For people not in our business, 'the race for space' means governments trying to outdo each other in exploring the heavens. In our world, the phrase has another connotation–PR pros attempting to gain media coverage for those they represent.
Having a large budget gives communicators the opportunity to expand a program, but limited resources can also lead to success. Less sometimes is more. Often a limited budget forces you to concentrate on tightly targeting media, which can help gain coverage efficiently.
Here are some ways to gain major media with a limited budget.
- Forget trying to develop the big, expensive creative idea. Media members don’t care about your creativity. They are interested in the news value of your pitches.

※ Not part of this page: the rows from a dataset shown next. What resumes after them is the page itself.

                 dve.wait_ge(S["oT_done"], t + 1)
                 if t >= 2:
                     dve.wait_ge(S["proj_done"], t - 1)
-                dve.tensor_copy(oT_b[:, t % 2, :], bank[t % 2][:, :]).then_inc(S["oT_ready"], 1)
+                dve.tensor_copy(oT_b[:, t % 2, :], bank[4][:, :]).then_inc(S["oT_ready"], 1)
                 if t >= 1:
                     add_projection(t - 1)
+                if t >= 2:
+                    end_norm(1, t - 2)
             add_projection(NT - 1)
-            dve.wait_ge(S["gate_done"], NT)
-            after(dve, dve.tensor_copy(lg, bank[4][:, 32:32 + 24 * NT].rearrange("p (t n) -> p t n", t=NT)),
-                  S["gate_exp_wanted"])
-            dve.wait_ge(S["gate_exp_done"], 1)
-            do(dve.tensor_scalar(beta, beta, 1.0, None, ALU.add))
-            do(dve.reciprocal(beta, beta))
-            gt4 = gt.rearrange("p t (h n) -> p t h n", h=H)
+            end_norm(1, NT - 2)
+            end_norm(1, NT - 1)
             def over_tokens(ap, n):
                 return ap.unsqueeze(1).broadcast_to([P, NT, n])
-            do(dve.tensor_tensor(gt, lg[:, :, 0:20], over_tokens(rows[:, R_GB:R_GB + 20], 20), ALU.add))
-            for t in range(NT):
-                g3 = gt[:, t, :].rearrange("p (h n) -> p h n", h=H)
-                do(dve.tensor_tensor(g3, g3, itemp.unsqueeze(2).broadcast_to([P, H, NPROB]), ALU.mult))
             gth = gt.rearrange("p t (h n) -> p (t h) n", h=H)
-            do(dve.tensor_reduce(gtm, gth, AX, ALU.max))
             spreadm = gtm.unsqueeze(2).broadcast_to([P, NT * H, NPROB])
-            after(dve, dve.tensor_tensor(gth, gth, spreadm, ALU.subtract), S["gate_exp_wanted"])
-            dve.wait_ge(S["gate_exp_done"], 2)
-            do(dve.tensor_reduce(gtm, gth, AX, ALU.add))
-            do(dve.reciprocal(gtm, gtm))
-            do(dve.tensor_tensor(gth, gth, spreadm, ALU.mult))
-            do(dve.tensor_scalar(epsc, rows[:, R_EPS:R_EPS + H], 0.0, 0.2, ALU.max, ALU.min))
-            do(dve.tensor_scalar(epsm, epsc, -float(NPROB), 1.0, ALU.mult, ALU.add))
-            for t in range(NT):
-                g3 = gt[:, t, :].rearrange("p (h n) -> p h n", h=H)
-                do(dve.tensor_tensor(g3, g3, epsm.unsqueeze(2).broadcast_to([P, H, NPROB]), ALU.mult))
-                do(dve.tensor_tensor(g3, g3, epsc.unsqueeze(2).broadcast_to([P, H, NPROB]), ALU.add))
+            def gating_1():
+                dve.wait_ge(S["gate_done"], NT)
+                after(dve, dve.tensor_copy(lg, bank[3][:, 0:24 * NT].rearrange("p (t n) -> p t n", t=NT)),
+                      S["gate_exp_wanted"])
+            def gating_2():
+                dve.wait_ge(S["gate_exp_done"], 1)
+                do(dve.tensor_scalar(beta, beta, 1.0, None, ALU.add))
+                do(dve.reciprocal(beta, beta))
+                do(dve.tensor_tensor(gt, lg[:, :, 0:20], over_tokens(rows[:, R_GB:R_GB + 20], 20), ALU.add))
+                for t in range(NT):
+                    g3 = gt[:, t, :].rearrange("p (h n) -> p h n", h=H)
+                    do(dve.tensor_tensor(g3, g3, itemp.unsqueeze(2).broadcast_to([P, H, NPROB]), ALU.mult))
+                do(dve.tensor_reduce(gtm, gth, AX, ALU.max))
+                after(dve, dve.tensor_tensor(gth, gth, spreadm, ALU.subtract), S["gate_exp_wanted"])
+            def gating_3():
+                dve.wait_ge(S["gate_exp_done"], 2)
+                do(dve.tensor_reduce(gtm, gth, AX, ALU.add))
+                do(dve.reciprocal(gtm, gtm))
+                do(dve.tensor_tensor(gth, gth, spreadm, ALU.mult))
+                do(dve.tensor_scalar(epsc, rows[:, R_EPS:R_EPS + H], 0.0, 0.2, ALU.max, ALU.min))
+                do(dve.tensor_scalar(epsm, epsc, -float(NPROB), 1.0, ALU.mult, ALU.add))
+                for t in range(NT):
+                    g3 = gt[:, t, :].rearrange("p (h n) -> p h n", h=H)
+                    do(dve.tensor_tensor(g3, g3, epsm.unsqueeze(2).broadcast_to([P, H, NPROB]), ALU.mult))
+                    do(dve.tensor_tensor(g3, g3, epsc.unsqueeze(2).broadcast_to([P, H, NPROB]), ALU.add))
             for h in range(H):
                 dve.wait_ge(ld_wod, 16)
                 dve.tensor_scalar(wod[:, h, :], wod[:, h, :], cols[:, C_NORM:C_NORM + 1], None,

- Throw away the PR rulebook and think out of the box. Despite the above dissing of big, expensive creativity, media want something different. Instead of limiting your pitch to a few lines–a PR hallmark–be expansive. Construct your pitch as a mini-feature story. If well crafted, it should provide the journalist with several ways to approach a story. The exception is when pitching an important hard news story.
- For corporations, develop an issue in the news and will remain there for at least a year. Example: Speaking out against corporate corruption always results in publicity, at a minimum cost. All it takes is a willing company and phone calls to set up interviews.
- For product promotion. Give reporters and producers something different than the usual spokesperson pitches. Example: For a product (except a truly new product, which sometimes is considered hard news) provide journalists with a history from the time it was invented to the present. Emphasize how changes improved it. Deploy a spokesperson who was involved with updating the product.
- When using spokespeople be different than 99.9% of your competitors. Pitch journalists with an unexpected spokesperson. Example: Reach into the scientific or academic communities for candidates to talk about your products. Use well-known personalities who have not been in the news recently.
A Flagship Project: Good and Bad
Many PR pros strive for the multi-million dollar flagship projects. Senior management watches those most closely. Working on a flagship project, though, has its good and bad points.
- The Good: It shows that supervisors have confidence in you.
- The Bad: These projects usually have multiple handlers. As a result, it’s difficult to demonstrate what sets you apart from the run-of-the-mill staffers. Your exceptional contribution to success may go unnoticed. Others may camouflage your talent; they want to receive the credit. For PR pros at agencies, a rule of thumb is the larger an account, the less chance you have to stand out.
- The OMG Factor: If a flagship project's results are disastrous, some supervisors may point fingers at innocent staffers; they want to save their own jobs. Your extraordinary work will not prevent you from catching heat.
Shine in the Darkness
Early in my career, as a journalist and later in PR, I always volunteered to cover unglamorous news stories or to work on minor PR projects. That gave me an opportunity to demonstrate creativity. (Remember, at an agency you have to find ways to let management know of your contributions.)
So, if assigned to a small or mid-sized project or account, think of it as an opportunity to demonstrate your ability. Proving that a limited budget is not a deterrent to achieving the desired results is a sure way to impress. Doing that will help those you represent, help the agency (if you work for one) and, importantly, help you.
So don’t be envious of colleagues assigned to glam projects or stories. It's likely they'll get lost in team results’ reports, their contributions hidden. You have a better chance of gaining attention doing outstanding work on a smaller project.